In the entries below, the lines from the one with "- Next step's" through the one with "4. First trip." are to be copied exactly; both ends count.

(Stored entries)
______
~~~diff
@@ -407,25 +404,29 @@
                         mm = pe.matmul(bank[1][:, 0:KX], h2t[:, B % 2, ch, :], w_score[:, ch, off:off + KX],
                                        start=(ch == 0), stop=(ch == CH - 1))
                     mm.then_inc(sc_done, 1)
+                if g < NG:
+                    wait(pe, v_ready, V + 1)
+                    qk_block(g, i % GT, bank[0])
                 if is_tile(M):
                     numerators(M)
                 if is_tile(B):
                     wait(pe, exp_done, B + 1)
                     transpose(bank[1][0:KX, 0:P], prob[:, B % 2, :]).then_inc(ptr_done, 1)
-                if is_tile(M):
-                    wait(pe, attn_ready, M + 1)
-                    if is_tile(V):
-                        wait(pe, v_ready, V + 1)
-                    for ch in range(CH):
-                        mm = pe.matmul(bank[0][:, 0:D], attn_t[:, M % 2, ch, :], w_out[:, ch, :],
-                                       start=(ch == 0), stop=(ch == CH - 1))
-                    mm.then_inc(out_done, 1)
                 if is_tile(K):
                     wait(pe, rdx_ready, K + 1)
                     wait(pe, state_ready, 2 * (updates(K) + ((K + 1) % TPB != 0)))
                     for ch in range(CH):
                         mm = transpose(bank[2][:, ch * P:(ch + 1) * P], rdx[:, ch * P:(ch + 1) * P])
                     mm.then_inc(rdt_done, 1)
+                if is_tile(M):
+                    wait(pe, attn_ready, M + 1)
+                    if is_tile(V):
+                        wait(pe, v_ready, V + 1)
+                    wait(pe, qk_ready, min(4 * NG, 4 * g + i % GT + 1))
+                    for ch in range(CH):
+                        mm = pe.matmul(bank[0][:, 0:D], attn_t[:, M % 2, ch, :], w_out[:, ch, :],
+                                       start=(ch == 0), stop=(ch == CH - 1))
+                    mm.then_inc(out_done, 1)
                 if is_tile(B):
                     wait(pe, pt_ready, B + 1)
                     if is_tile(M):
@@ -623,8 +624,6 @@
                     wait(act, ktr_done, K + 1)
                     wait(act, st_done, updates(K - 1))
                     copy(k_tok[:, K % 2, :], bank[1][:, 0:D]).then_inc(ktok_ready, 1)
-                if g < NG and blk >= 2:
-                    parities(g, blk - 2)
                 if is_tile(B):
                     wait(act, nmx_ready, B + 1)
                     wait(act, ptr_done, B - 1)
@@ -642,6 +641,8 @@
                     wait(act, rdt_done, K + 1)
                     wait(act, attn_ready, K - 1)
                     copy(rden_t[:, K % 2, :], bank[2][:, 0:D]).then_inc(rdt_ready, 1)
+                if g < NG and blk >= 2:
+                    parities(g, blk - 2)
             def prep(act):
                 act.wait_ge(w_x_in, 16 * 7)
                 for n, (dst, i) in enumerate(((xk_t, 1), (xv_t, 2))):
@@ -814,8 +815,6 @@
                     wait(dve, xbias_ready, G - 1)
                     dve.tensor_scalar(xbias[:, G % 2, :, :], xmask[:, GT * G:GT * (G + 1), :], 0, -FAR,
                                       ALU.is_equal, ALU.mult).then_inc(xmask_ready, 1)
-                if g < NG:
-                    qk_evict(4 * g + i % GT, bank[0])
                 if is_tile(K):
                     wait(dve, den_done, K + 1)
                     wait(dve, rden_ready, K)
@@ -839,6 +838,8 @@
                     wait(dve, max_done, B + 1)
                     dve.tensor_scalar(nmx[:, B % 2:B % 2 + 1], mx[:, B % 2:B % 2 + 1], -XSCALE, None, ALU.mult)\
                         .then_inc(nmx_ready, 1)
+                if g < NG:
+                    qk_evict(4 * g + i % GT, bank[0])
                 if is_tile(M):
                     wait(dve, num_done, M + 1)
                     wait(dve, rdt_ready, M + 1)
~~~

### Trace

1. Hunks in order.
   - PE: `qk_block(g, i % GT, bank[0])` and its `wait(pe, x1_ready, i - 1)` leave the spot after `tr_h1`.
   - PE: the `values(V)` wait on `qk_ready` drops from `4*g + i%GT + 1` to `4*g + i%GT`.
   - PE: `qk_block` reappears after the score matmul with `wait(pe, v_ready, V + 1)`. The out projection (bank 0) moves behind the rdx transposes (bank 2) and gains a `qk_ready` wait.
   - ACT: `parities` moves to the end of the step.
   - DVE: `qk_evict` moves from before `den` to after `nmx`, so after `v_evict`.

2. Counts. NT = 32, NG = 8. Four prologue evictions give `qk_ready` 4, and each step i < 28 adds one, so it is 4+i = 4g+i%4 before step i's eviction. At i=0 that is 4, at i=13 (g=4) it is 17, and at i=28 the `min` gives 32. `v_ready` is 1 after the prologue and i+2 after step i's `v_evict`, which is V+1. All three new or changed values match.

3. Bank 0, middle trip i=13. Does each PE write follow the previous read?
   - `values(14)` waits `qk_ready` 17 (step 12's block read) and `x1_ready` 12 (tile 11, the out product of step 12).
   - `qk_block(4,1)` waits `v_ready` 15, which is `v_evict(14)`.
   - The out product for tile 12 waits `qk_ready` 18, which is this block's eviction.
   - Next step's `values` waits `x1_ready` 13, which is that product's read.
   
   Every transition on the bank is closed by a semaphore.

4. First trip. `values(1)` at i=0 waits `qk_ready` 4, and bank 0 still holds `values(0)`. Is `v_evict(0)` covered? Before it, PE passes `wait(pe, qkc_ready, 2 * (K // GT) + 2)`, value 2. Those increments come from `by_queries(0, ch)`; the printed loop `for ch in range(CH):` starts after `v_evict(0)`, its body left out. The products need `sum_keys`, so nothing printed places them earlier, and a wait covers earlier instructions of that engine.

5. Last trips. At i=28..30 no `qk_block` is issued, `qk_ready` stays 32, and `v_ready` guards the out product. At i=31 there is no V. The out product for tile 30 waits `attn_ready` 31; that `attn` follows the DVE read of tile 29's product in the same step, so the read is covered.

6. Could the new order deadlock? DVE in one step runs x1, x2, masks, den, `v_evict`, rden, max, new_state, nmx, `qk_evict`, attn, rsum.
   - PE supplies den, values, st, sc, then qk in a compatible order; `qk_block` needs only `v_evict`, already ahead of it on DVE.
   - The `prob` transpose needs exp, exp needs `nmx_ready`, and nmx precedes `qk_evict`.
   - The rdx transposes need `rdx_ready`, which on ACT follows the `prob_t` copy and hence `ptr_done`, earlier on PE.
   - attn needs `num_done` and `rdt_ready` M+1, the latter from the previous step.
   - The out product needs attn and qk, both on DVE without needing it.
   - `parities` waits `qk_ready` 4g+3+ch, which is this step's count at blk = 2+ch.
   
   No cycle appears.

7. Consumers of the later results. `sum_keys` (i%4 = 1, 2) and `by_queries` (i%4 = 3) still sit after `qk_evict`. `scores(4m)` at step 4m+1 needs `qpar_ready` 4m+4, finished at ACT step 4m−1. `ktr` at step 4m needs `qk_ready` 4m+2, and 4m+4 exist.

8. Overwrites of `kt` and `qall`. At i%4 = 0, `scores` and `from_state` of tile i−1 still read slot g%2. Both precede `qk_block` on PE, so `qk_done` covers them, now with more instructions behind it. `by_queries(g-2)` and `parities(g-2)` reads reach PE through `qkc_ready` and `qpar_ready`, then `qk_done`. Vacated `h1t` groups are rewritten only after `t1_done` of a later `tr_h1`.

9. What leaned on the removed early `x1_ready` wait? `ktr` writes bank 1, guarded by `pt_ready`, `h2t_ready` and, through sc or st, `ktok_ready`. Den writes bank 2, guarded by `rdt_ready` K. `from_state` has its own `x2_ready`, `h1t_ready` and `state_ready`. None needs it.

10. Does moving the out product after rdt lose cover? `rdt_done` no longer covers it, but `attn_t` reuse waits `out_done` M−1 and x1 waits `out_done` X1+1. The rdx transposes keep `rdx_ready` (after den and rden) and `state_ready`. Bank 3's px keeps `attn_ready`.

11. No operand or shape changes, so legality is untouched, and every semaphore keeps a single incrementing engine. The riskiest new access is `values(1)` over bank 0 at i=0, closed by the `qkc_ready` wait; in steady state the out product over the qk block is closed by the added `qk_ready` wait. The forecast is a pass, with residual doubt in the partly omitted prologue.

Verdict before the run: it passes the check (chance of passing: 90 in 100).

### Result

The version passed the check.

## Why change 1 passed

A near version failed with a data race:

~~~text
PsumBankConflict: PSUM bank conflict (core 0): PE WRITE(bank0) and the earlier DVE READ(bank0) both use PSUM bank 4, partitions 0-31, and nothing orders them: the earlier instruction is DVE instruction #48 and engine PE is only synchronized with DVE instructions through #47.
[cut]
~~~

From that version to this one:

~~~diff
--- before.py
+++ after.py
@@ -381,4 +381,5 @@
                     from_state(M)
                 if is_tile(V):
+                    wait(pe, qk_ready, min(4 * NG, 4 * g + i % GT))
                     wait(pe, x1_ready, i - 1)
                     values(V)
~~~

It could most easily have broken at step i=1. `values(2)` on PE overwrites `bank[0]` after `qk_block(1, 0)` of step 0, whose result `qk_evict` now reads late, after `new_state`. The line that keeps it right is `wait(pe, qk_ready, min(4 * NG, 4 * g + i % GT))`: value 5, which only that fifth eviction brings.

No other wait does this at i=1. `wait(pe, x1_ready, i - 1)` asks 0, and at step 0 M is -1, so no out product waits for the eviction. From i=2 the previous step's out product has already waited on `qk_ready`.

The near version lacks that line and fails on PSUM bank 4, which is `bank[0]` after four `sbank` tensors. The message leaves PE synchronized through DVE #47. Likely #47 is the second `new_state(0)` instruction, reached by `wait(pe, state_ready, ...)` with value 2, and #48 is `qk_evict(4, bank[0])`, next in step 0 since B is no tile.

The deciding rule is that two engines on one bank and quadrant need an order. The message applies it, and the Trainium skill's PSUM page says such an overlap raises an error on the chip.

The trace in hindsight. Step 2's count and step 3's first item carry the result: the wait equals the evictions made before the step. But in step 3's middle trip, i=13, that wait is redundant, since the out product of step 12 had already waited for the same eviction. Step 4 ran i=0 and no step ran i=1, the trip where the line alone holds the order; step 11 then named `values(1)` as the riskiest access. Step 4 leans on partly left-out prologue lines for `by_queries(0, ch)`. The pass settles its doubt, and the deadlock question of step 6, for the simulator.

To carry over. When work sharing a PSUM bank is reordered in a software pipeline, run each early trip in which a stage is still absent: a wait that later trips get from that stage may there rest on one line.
______
→ **Response**
   - Next step's `values` waits `x1_ready` 13, which is that product's read.
   
   Every transition on the bank is closed by a semaphore.

4. First trip. `values(1)` at i=0 waits `qk_ready` 4, and bank 0 still holds `values(0)`. Is `v_evict(0)` covered? Before it, PE passes `wait(pe, qkc_ready, 2 * (K // GT) + 2)`, value 2. Those increments come from `by_queries(0, ch)`; the printed loop `for ch in range(CH):` starts after `v_evict(0)`, its body left out. The products need `sum_keys`, so nothing printed places them earlier, and a wait covers earlier instructions of that engine.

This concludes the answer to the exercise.